3. The method according to claim 2, characterized in that, The vehicle usage data includes at least three of the following: road condition type, driving style rating, average annual mileage, and local climate characteristics.
4. The method according to claim 3, characterized in that, The driving road condition type includes at least two of the following: urban paved roads, highways, rural roads, unpaved roads, and winding mountain roads; the driving style score is calculated based on at least two of the following: number of rapid accelerations, frequency of rapid braking, average vehicle speed, and turning G-value.
5. The method according to claim 1, characterized in that, The method further includes: Obtain different tire performance parameters and construct a tire performance database based on the tire performance parameters; Build a recommendation rule base; The acquisition of preset tire performance parameters and preset tire recommendation rules includes: Preset tire performance parameters are obtained based on a tire performance database; wherein, the preset tire performance parameters include at least four of the following: abrasion index, grip rating, wet performance, noise control, and rolling resistance. Preset tire recommendation rules are obtained based on a recommendation rule base; wherein, the preset tire recommendation rules include road condition matching rules, driving style matching rules, and climate adaptability rules.
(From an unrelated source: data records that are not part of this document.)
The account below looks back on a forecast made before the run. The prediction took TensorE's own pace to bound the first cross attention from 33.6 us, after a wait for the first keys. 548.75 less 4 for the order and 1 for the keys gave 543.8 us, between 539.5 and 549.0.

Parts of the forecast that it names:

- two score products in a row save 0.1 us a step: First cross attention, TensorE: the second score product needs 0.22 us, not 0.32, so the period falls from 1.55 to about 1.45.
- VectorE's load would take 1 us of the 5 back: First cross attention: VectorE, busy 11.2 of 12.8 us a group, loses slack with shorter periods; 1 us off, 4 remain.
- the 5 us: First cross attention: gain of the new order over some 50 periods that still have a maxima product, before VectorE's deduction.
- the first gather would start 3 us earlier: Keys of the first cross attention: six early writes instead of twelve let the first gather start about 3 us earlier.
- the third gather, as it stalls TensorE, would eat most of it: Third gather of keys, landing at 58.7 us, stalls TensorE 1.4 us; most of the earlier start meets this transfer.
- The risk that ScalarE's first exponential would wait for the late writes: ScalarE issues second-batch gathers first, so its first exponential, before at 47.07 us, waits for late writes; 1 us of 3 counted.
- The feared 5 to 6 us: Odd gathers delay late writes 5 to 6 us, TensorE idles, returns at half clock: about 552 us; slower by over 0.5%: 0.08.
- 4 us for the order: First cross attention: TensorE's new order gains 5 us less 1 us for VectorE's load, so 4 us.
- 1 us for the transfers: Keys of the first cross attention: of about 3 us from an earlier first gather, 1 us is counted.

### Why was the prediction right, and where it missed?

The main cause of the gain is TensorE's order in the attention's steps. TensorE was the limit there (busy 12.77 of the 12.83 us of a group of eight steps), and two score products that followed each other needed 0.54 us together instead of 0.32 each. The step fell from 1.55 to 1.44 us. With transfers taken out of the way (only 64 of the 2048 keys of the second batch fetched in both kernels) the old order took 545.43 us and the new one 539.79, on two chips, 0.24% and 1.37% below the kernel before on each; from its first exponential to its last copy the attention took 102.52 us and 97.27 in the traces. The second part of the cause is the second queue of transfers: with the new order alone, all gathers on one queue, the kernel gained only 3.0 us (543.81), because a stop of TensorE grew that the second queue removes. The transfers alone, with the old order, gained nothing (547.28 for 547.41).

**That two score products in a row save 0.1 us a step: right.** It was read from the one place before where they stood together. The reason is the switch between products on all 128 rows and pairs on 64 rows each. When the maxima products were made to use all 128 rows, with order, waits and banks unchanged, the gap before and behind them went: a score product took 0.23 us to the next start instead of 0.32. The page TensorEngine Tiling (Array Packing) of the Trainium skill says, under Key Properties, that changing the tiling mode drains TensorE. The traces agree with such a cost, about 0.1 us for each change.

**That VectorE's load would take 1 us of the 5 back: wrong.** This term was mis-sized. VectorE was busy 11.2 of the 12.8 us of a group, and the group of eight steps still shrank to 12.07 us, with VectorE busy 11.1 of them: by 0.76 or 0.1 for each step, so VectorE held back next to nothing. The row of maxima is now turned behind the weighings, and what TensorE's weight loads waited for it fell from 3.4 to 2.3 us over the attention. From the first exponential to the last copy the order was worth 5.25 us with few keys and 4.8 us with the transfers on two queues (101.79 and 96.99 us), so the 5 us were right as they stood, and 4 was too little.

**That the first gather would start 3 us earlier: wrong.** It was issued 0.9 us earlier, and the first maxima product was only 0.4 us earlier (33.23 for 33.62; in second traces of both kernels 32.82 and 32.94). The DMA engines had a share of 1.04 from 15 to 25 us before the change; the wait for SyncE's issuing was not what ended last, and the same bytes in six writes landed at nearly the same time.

6. The method according to any one of claims 1 to 5, characterized in that, The multi-dimensional matching algorithm generates a recommended tire list based on the usage habit feature vector, the preset tire performance parameters, and the preset tire recommendation rules, including: The tire performance vector is obtained based on the preset tire performance parameters; Weights for different dimensions are obtained based on the preset tire recommendation rules; Based on the multi-dimensional matching algorithm, a weighted Euclidean distance is obtained according to the usage habit feature vector, tire performance vector, and weights. The recommended tire list is generated by sorting the tires according to the weighted Euclidean distance.
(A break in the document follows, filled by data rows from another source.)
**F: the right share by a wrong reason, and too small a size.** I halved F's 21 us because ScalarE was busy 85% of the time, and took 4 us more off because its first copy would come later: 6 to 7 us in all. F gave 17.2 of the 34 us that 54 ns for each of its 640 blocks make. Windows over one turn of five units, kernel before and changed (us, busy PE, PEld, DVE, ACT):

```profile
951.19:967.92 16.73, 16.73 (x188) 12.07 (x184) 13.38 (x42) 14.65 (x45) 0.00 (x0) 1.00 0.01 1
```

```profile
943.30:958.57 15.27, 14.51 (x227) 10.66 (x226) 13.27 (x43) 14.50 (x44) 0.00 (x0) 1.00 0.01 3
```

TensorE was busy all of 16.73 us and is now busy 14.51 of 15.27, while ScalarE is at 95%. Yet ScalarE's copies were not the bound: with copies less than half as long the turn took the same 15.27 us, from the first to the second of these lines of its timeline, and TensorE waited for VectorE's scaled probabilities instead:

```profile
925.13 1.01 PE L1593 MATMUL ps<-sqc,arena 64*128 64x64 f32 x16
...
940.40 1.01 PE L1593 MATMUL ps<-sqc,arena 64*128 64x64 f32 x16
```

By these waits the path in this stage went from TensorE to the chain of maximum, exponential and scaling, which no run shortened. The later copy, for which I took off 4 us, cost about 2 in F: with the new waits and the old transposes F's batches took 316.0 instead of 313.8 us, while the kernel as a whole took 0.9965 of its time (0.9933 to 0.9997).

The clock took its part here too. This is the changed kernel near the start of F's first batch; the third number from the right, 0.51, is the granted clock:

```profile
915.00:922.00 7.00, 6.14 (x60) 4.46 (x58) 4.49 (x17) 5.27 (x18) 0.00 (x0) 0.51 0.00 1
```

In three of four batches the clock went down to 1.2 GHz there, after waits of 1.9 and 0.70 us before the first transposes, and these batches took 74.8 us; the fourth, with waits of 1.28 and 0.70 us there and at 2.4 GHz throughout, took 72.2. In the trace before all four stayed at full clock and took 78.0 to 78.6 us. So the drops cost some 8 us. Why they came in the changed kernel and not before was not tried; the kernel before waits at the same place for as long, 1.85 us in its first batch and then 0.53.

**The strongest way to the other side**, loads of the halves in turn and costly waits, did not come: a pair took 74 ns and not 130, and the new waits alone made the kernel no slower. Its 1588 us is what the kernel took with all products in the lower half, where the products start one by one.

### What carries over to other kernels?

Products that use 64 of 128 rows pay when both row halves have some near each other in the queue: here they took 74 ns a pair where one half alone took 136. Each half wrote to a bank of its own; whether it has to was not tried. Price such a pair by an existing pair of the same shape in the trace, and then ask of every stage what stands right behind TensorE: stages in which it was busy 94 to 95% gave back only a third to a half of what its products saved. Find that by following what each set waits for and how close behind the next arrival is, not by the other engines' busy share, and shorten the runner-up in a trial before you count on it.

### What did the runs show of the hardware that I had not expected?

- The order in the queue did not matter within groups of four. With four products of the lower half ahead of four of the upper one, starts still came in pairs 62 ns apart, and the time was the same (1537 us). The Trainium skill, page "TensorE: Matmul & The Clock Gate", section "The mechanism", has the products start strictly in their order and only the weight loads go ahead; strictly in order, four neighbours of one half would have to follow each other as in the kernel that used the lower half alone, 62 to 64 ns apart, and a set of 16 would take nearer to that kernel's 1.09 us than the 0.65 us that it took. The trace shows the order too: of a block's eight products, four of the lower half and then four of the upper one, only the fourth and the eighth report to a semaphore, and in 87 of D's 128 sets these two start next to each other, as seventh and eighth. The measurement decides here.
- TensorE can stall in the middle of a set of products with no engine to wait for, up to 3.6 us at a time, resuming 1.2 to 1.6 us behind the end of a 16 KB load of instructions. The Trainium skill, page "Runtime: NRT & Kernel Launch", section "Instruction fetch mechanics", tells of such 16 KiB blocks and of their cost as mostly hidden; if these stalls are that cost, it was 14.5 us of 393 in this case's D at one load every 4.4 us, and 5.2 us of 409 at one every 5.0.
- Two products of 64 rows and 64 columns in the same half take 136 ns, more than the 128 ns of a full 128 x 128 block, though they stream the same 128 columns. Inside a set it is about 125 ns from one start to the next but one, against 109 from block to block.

7. The method according to claim 6, characterized in that, The method further includes: Obtain feedback information that displays the recommended tire list; wherein the feedback information includes the adoption status of the recommendation results and usage evaluation; The weights of the recommendation rules are dynamically optimized based on the feedback information using a preset machine learning algorithm.
8. An automatic tire recommendation system, characterized in that, include: The data acquisition module is used to obtain vehicle usage habit data of the target object; The feature analysis module is used to standardize and extract features from the vehicle usage habit data to generate a usage habit feature vector. The performance and rule acquisition module is used to acquire preset tire performance parameters and preset tire recommendation rules; The generation and display module is used to generate and display a list of recommended tires based on the usage habit feature vector, the preset tire performance parameters, and the preset tire recommendation rules using a multi-dimensional matching algorithm.
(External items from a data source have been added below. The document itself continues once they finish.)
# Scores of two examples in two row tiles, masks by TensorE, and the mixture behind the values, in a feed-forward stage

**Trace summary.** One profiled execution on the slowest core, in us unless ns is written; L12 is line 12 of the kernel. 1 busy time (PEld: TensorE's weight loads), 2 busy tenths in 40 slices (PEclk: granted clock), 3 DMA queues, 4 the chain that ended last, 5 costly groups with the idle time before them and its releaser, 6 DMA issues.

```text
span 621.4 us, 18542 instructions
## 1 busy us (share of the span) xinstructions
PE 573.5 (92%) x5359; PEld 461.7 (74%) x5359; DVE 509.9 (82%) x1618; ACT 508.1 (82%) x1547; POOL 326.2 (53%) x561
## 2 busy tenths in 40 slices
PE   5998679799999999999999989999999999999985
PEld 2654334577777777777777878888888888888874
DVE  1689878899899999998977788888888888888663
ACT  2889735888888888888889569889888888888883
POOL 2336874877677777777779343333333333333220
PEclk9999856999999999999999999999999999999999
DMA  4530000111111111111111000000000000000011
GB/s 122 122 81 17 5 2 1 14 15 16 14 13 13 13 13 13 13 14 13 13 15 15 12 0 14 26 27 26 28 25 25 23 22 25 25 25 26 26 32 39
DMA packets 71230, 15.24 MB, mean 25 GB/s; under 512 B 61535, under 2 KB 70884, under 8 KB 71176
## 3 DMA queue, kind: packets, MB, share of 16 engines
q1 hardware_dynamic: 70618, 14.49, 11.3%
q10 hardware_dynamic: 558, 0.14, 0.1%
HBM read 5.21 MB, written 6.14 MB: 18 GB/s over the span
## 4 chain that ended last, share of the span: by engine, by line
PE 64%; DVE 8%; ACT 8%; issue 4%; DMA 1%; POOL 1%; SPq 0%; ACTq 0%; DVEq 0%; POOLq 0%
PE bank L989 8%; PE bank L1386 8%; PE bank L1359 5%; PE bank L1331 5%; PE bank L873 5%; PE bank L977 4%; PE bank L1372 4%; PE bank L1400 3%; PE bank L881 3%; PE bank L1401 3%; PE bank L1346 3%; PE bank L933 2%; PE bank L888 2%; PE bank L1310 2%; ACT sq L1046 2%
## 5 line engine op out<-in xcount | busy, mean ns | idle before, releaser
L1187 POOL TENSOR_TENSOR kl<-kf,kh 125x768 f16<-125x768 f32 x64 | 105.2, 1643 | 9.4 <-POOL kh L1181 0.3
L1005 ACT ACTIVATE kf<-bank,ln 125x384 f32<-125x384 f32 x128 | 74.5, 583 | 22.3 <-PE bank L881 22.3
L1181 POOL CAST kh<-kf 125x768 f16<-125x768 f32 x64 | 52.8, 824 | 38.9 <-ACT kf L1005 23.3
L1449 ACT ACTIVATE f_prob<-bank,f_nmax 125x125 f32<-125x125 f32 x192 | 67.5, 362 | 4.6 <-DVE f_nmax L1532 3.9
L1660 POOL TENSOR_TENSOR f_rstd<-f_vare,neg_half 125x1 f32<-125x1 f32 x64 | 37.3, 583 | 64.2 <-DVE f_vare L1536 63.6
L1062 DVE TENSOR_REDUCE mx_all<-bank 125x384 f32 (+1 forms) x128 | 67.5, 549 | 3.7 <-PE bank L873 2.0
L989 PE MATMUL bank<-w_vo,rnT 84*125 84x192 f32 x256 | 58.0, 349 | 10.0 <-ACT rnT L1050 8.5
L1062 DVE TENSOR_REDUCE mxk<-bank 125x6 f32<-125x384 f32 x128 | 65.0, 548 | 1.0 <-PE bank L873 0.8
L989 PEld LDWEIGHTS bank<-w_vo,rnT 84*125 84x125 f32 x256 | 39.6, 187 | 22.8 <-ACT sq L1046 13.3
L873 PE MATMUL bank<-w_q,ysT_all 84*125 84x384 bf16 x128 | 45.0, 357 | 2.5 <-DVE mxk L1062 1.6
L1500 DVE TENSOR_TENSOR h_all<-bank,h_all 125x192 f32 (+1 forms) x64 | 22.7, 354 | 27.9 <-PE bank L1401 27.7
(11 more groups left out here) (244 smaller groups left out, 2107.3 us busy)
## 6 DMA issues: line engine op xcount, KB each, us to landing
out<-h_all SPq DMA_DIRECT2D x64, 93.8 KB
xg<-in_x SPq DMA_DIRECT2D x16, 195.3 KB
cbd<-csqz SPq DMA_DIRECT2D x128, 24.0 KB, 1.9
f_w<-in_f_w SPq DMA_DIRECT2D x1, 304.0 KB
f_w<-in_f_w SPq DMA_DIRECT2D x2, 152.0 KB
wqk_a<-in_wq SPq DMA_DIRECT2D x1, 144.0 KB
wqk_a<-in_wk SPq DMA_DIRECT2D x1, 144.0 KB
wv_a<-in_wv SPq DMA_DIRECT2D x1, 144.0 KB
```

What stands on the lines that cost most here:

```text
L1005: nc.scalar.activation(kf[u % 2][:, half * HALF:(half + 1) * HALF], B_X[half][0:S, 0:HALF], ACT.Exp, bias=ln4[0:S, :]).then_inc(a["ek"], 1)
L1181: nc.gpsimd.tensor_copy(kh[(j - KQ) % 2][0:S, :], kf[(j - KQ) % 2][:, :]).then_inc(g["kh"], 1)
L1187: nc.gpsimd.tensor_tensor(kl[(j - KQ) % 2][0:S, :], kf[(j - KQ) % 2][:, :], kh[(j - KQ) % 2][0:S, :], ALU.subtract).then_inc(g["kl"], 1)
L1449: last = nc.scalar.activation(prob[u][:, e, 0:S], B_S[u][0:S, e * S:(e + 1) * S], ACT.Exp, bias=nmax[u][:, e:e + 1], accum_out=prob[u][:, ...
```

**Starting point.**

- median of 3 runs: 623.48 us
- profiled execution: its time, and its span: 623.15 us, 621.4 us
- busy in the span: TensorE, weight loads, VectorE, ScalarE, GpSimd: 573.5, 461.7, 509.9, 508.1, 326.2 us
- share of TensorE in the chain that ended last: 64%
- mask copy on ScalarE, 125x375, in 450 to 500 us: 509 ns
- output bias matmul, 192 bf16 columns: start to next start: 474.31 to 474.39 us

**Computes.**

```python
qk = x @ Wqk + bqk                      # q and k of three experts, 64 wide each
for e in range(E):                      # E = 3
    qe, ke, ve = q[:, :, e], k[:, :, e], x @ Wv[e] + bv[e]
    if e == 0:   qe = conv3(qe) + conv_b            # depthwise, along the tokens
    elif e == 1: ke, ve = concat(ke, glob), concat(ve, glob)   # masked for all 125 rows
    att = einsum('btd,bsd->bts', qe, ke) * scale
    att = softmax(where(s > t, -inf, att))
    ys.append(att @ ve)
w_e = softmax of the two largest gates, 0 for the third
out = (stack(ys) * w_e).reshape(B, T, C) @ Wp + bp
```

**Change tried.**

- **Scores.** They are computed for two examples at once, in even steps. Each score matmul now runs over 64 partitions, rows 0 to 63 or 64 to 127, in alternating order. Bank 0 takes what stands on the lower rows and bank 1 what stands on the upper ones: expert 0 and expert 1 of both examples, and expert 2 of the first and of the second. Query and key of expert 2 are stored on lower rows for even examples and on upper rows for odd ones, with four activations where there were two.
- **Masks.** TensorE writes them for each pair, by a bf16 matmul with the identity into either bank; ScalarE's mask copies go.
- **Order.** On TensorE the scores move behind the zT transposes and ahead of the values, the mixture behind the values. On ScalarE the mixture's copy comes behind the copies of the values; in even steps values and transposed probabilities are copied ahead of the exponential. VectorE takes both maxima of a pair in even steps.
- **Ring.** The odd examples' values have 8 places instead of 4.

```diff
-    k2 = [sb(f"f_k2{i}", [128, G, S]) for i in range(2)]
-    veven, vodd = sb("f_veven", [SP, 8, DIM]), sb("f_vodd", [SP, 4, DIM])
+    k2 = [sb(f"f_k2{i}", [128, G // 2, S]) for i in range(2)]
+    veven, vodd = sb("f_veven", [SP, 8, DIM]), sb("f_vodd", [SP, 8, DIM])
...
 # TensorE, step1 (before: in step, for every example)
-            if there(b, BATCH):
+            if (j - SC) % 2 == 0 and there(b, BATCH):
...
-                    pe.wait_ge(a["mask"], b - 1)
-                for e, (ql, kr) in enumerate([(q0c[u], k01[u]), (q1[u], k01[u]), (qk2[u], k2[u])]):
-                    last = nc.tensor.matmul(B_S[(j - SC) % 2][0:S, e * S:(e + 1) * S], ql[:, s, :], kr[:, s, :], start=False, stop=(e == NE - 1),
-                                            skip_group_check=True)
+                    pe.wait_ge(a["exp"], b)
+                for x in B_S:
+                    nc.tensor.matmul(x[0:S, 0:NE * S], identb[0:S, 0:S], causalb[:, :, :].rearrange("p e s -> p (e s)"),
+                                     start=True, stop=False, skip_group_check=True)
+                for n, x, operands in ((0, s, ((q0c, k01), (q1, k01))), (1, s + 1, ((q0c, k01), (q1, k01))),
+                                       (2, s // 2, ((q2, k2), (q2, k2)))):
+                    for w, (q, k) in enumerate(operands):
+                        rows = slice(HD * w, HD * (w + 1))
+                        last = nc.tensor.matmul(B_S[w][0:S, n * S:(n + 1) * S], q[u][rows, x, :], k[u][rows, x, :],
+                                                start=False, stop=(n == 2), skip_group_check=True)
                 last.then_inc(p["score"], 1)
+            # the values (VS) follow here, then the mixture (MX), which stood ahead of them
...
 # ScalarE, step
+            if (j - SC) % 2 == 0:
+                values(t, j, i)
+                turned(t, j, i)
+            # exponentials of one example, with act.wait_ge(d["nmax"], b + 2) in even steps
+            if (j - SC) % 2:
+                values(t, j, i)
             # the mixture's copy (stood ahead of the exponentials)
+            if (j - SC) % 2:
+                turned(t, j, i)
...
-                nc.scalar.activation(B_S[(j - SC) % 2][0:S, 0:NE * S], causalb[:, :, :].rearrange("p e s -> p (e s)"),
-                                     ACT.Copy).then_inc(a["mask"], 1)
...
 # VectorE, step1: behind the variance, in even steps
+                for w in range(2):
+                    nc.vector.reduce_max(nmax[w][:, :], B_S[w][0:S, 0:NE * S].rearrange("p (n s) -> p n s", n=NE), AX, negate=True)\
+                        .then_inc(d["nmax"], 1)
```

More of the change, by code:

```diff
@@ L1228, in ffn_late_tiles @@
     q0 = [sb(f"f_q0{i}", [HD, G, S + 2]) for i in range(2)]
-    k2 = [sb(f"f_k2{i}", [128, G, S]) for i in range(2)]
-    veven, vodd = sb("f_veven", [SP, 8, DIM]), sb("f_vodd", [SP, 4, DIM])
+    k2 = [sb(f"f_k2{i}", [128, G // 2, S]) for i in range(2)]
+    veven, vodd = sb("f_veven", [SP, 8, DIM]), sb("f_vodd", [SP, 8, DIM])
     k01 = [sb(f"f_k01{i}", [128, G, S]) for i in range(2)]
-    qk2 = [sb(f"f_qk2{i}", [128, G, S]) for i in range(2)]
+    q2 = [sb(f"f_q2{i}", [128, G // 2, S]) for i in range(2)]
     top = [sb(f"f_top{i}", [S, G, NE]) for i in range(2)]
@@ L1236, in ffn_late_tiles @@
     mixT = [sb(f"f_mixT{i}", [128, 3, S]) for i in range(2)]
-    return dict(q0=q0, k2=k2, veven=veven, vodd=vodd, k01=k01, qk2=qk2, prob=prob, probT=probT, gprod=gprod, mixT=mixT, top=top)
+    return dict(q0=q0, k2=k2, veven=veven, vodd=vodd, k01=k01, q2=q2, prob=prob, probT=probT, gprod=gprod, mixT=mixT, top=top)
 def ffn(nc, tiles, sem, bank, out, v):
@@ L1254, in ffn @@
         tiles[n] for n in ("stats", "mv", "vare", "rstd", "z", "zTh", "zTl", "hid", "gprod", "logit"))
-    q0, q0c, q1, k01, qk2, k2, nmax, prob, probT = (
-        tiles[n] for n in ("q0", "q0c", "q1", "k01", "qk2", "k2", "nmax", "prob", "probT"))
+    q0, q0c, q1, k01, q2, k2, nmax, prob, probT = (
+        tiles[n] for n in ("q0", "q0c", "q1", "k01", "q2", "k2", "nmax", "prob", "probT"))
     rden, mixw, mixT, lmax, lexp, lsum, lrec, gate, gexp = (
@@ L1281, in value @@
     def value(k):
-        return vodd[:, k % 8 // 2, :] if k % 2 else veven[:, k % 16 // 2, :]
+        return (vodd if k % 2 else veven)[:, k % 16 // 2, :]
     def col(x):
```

9. An electronic device, characterized in that, include: One or more processors; Memory, used to store one or more programs; When the one or more programs are executed by the one or more processors, the one or more processors implement the method as described in any one of claims 1 to 7.
10. A computer-readable medium having a computer program stored thereon, characterized in that, When the computer program is executed by a processor, it implements the steps of the method as described in any one of claims 1 to 7.